But. Something a fellow writer said poked small needles into the back of my brain, and as I need my brain to focus on the very end of this book-that-will-not-end, I decided that I would make a small post. This author writes under two names, and having read some of either name, I think it’s a smart choice, because they are very different types of books.
Full disclosure, in case anyone who actually reads this is not aware: I write under two names. The biggest reason for doing so, for me, was reader expectation. I considered the two books to be different enough in tone and texture that I wasn’t certain people who liked one set would also enjoy the other.
I’m not embarrassed by either set of books. I am happy to own them both. I am happy to write them both. But I don’t expect they will necessarily have the same audience which is why I use different author names for either.
Authors sometimes want to write different things.
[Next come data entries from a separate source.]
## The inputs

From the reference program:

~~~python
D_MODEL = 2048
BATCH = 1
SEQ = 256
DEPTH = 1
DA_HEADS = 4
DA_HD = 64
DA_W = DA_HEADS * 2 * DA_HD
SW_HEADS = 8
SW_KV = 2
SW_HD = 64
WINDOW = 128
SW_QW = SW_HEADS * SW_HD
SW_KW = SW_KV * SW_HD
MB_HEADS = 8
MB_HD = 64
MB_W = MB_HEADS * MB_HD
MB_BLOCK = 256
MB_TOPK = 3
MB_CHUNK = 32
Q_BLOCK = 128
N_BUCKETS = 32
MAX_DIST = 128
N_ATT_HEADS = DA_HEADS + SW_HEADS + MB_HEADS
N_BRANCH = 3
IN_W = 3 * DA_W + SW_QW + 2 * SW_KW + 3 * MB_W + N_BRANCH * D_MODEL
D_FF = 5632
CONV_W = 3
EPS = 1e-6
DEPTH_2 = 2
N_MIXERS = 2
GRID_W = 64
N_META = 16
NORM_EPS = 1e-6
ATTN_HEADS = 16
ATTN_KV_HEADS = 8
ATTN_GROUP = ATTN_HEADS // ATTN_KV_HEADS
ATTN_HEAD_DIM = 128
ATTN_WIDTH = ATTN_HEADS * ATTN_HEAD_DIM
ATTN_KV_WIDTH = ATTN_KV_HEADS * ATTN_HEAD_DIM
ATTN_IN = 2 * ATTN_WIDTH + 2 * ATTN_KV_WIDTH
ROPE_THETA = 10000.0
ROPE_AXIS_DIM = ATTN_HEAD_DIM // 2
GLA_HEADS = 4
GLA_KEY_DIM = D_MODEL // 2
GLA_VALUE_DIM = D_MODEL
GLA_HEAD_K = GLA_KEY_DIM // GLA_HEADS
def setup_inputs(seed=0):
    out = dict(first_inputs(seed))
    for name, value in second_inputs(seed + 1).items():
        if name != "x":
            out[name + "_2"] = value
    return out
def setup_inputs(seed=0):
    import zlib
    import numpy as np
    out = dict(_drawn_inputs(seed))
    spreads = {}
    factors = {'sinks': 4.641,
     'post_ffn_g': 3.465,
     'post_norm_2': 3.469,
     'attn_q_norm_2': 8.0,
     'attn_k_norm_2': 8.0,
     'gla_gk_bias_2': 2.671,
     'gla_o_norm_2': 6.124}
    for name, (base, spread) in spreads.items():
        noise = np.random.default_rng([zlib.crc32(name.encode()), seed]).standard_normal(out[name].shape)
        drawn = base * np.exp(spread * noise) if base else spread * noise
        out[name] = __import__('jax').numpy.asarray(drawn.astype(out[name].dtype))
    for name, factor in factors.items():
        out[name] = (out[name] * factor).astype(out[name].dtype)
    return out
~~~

To write, for instance, horror (no, that would not be me, it’s just an example), or SF, or Middle Grade fantasy, or, or, or. This is, in part, because they enjoy reading many of those things. They want to write epics, they want to write contemporaries, they want to sometimes have fun and let their hair down and be over-the-top silly.
I have been really happy with this arrangement. My readers have been great. I have had people tell me they don’t care for one or the other series, but they’ve been polite; they expressed their personal preference without general invective at my choice to write both; they don’t buy the books they don’t care for, but they don’t give up on my writing as a whole because they don’t know, from book to book, if it will engage them.
Did I digress? Sort of.
Let me go back to this Other Author. Other Author has written two relatively successful series of books. Under--yes!--different names. The author name, regardless of whether it’s hidden or not--it’s not in this case--is meant to be a bit of an indicator, IMHO. (It’s a humble opinion because I can’t divorce intent from effect. I know that as a reader, I would assume a difference in tone and text from two books with different author bylines; I don’t know for certain that I would expect that if I weren’t also a writer. So, humble. Humble opinion.)
Other Author is notified by angry reader(s) of one pseudonym that Reader is unhappy (angry, disgusted) at the garbage (trash, paranormal junk) that she is writing under a totally different name.
I have two objections to this.
The first is obvious: She wrote them under two different names. They are not connected textually in any way. The packaging for each name is totally different, and the despised book in question does not promise to be anything it is not; the look, the blurbing, the cover quotes--everything makes it entirely clear. If you are upset that what you are reading is exactly what it is packaged to be, this is a new twist on resentment of publisher packaging; most readers are angered when the book purports to be something it’s not.
The second objection is actually the longer one. Possibly a more subtle one. For a Michelle variant of the word subtle.
So here we go: What is the writer’s crime, here? The writer has used a totally different name, the book is published by a different publisher.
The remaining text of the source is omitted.